A few weeks ago, I had written about the need for Agent Builder platforms to allow builders to execute custom functions. The reason was pretty simple, while the LLMs are like an extremely versatile Swiss army knife that can do many different things, they are often not the right tool for the job. That being said, because they are so accessible, as an agent builder we end up using them to do inefficient and expensive things.
Here are some examples I had shared, of things that an LLM can do but using custom python code might be faster and cheaper -
Parse this Excel file and extract all email addresses
Take these 100 product descriptions and standardize the format
Here's the scraped content of an HTML page, extract just the article content and remove navigation/ads.
Transform this complex JSON object to match our database schema
Convert this Markdown text to HTML with proper formatting
Working with agent builder platforms that have allowed me to execute my own custom functions via Serverless functions or other means have been a game changer. I've dropped the cost of agent execution and shaved off minutes from my agent execution time.
Last week, Anthropic released a beta feature called Claude Skills. When I first heard about it, I did not dig deep into it as I assume I knew what this functionality would do. Basically more structured context engineering. You define skills in structured way and Anthropic would add it to the prompt and allow you to use different skills for different tasks. Today I use custom instructions in a Claude Project and I have different folders for different custom instructions. Skills tackles that need, which I thought was pretty cool but I wasn't too excited about it. It seemed like an incremental innovation.
Over the weekend I finally got to dig deeper into Skills and then I realized that Anthropic was basically allowing me to execute custom code as part of my prompts. They would spin up a VM (Virtual Machine) for my chat session and load any custom code I define in my skill and run that in the VM. So if I want to parse and excel file and extract all email addresses, I could write python code and load it as a skill and Anthropic would execute that deterministically, thus giving me much more control on how I worked with excel files. It gives me repeatability and consistency of execution.

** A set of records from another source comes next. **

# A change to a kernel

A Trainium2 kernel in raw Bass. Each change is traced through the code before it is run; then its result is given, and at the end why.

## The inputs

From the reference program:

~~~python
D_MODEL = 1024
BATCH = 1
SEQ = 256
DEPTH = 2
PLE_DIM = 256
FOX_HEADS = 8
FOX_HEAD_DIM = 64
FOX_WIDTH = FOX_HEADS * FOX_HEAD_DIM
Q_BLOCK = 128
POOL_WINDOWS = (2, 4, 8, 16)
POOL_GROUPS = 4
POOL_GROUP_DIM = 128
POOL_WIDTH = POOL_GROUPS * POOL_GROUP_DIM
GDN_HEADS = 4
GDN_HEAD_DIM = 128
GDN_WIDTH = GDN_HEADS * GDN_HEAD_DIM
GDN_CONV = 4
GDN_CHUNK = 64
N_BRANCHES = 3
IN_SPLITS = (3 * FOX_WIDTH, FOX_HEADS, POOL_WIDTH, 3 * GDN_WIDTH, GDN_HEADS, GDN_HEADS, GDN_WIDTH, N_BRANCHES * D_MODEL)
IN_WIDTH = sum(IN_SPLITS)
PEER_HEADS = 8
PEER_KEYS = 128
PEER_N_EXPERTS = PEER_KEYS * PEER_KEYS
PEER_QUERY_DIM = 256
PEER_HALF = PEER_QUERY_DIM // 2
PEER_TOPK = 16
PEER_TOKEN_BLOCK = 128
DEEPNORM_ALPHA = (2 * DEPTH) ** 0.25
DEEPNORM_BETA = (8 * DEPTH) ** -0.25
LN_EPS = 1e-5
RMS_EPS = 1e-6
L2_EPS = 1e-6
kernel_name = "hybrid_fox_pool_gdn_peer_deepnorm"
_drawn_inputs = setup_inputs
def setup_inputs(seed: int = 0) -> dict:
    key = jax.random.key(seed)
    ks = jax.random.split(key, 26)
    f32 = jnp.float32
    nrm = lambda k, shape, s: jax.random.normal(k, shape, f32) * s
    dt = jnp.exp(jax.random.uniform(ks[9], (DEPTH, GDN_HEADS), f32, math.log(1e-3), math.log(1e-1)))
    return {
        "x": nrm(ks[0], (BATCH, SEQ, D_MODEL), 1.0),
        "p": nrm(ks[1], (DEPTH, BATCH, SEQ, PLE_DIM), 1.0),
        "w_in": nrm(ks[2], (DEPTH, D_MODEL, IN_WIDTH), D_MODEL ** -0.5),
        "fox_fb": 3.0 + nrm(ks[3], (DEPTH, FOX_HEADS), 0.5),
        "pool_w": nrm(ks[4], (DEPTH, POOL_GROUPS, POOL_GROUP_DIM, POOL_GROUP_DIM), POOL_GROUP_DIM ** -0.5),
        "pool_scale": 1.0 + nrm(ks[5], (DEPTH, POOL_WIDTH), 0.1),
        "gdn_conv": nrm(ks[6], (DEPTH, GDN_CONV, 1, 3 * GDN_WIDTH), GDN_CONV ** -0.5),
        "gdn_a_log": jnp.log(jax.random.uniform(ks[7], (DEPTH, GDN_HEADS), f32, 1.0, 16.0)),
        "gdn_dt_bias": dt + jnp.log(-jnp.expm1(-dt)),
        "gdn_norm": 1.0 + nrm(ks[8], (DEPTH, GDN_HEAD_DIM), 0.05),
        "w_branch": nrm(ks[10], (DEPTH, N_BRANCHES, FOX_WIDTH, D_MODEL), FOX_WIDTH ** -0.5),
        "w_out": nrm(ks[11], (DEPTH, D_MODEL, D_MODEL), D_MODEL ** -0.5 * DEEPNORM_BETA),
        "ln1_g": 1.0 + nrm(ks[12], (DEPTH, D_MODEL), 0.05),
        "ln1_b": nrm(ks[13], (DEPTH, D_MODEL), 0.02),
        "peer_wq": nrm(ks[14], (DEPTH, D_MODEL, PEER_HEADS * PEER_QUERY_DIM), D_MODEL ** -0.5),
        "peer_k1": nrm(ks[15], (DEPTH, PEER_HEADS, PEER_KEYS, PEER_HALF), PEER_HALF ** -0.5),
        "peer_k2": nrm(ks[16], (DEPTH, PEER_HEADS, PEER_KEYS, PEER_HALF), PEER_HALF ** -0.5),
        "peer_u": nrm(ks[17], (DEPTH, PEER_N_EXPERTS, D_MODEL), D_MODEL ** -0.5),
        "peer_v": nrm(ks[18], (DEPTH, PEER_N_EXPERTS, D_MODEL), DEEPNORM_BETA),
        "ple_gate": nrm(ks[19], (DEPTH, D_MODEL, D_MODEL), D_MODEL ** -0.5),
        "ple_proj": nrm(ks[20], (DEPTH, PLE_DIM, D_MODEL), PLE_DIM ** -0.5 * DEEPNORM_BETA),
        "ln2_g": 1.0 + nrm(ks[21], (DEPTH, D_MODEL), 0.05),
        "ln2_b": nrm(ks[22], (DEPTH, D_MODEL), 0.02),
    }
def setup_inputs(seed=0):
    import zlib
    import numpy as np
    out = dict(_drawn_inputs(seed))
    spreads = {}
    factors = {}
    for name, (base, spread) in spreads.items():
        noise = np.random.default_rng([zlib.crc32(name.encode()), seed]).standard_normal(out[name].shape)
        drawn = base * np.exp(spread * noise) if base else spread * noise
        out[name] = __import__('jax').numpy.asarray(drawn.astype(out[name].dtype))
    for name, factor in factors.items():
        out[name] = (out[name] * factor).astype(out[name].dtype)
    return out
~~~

I am constantly blown away by Anthropic's innovations - MCP, Claude Code and now Skills are each a new way of doing things in this world of agentic AI and they are just so simple and intuitive.
So we will go from a marketplace of MCP servers to a marketplace of Skills. You want to fill out a PDF there will be a skill for that, you want to create a PPT with your design and branding there will be a skill for that. I am very curious to see where this all ends up.
I am also curious how this pattern will be implemented in Agent Building tools. The big difference seems to be that in the case of Anthropic, Claude is the agent orchestration layer. It figures out autonomously what MCP server to connect to, what Skills to load and it executes the work. In the case of Agent Builders, you define the workflow and the agent platforms conduct the orchestration. They have their own integrations (in lieu of MCP) and they have the ability to run Serverless functions in lieu of Skills, but it is fascinating to see how quickly the LLM vendors are adding functionality to close the gaps (and redefine how Agentic AI works).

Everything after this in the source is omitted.